I have been thinking about this (imo excellent) article a lot and always get stuck on these two sentences:
"They simply have a strong tendency to focus on what they want."
"They’ll often try to “help” the successful people by cautioning them about negative outcomes."
I wonder if unsuccessful people do not so much "want to caution the successful people about negative outcomes", but instead they try to prevent that they are left behind or hurt, so they use whatever they feel could stop the successful person from doing so?
You wrote, accurately, and I have seen that in my own life, that people who tend to be successful have strong "wants", are constantly occupied with their projects and follow through with getting it materialized. In most cases this takes a lot of focus and it seems this often leads to situations where you have to make a decision: success or people, especially if you have deadlines to meet. Those who then decide for people, will often not be so successful, those who drop people and follow through are mostly successful. Simple example: if you have small kids and want to become a top manager at the same time, you won't see them very often.
So I found out that I start to have a negative attitude towards successful people when I feel that their success hurts, exploits or damages me (or for example their kids or the environment), i.e. lack of consideration about the impact of their striving for success to others. Which of course leads me to the thought that for me, due to past experiences, success is somehow linked to exploitation and damaging others which is why I refuse to become successful, may be.
Is there a way to be successful without damaging or exploiting other people?

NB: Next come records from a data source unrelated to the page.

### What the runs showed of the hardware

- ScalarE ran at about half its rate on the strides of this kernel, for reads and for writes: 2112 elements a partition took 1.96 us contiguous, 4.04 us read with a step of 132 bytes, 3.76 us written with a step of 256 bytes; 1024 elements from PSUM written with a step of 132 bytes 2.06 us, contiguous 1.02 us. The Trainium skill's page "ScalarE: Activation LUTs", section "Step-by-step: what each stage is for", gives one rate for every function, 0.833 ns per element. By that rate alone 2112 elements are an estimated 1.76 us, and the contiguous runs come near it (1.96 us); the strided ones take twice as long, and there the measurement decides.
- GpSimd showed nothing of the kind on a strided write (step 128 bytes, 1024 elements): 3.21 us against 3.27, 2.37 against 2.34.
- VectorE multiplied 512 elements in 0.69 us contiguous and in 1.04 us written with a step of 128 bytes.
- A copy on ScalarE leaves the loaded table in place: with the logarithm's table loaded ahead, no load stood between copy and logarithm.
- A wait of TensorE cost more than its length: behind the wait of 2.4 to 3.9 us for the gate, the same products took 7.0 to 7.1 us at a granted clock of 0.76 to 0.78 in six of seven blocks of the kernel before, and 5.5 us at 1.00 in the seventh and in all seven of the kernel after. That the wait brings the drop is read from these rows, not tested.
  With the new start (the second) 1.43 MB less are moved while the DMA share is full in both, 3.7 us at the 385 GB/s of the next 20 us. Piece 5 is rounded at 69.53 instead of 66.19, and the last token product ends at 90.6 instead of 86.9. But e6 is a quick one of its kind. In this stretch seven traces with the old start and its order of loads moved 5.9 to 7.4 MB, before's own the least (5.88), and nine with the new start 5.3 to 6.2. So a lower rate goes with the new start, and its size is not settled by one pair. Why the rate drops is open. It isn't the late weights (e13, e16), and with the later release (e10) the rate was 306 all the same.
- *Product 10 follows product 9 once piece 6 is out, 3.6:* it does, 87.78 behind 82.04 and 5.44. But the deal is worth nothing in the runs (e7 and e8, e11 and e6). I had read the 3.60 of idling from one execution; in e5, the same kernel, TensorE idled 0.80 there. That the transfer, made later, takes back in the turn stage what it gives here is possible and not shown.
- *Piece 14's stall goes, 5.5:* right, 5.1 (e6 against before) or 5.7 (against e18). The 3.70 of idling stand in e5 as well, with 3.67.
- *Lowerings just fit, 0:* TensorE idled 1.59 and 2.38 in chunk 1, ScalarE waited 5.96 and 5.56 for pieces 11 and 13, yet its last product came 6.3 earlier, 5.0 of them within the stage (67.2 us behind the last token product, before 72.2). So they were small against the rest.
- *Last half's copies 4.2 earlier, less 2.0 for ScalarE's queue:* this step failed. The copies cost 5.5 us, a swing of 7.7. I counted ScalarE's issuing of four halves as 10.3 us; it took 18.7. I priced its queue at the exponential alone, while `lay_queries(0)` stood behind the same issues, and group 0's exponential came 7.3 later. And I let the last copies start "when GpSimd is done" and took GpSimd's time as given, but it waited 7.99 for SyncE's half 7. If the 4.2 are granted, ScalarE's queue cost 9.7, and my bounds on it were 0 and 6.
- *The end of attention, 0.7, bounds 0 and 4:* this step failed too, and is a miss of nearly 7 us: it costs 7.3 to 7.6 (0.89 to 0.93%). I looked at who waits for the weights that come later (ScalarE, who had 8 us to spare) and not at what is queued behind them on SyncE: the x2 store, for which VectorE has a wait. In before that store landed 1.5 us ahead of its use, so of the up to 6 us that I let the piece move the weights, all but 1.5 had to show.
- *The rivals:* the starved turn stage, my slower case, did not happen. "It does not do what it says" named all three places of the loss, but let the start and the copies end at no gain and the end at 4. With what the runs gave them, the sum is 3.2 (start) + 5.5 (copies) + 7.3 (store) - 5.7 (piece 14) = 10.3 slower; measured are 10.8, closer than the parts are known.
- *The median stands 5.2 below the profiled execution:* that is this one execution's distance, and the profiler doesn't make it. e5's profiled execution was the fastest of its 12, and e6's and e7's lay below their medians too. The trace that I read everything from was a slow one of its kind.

Is it about finding people who do not get hurt through my own success? As a mother I am constantly in this conflict when it comes to my own development, sensing how far to tune the success process down to keep everybody in the boat (because somehow kicking them out in order to be successful is not an option).
Another thought: Could it also be that those "nagging" unsuccessful people are actually serving the one striving for success through training, unintentionally, their focus, stamina and follow through ability? After all, challenges make you strong. If you stay focussed on achieving your goal despite your partner threatening to kill himself if you don't show up in time for dinner, isn't that a great service? Or did I get something wrong here?
I just hope I never get stuck in neither part, successful or unsuccessful, but can easily switch from and to both sides.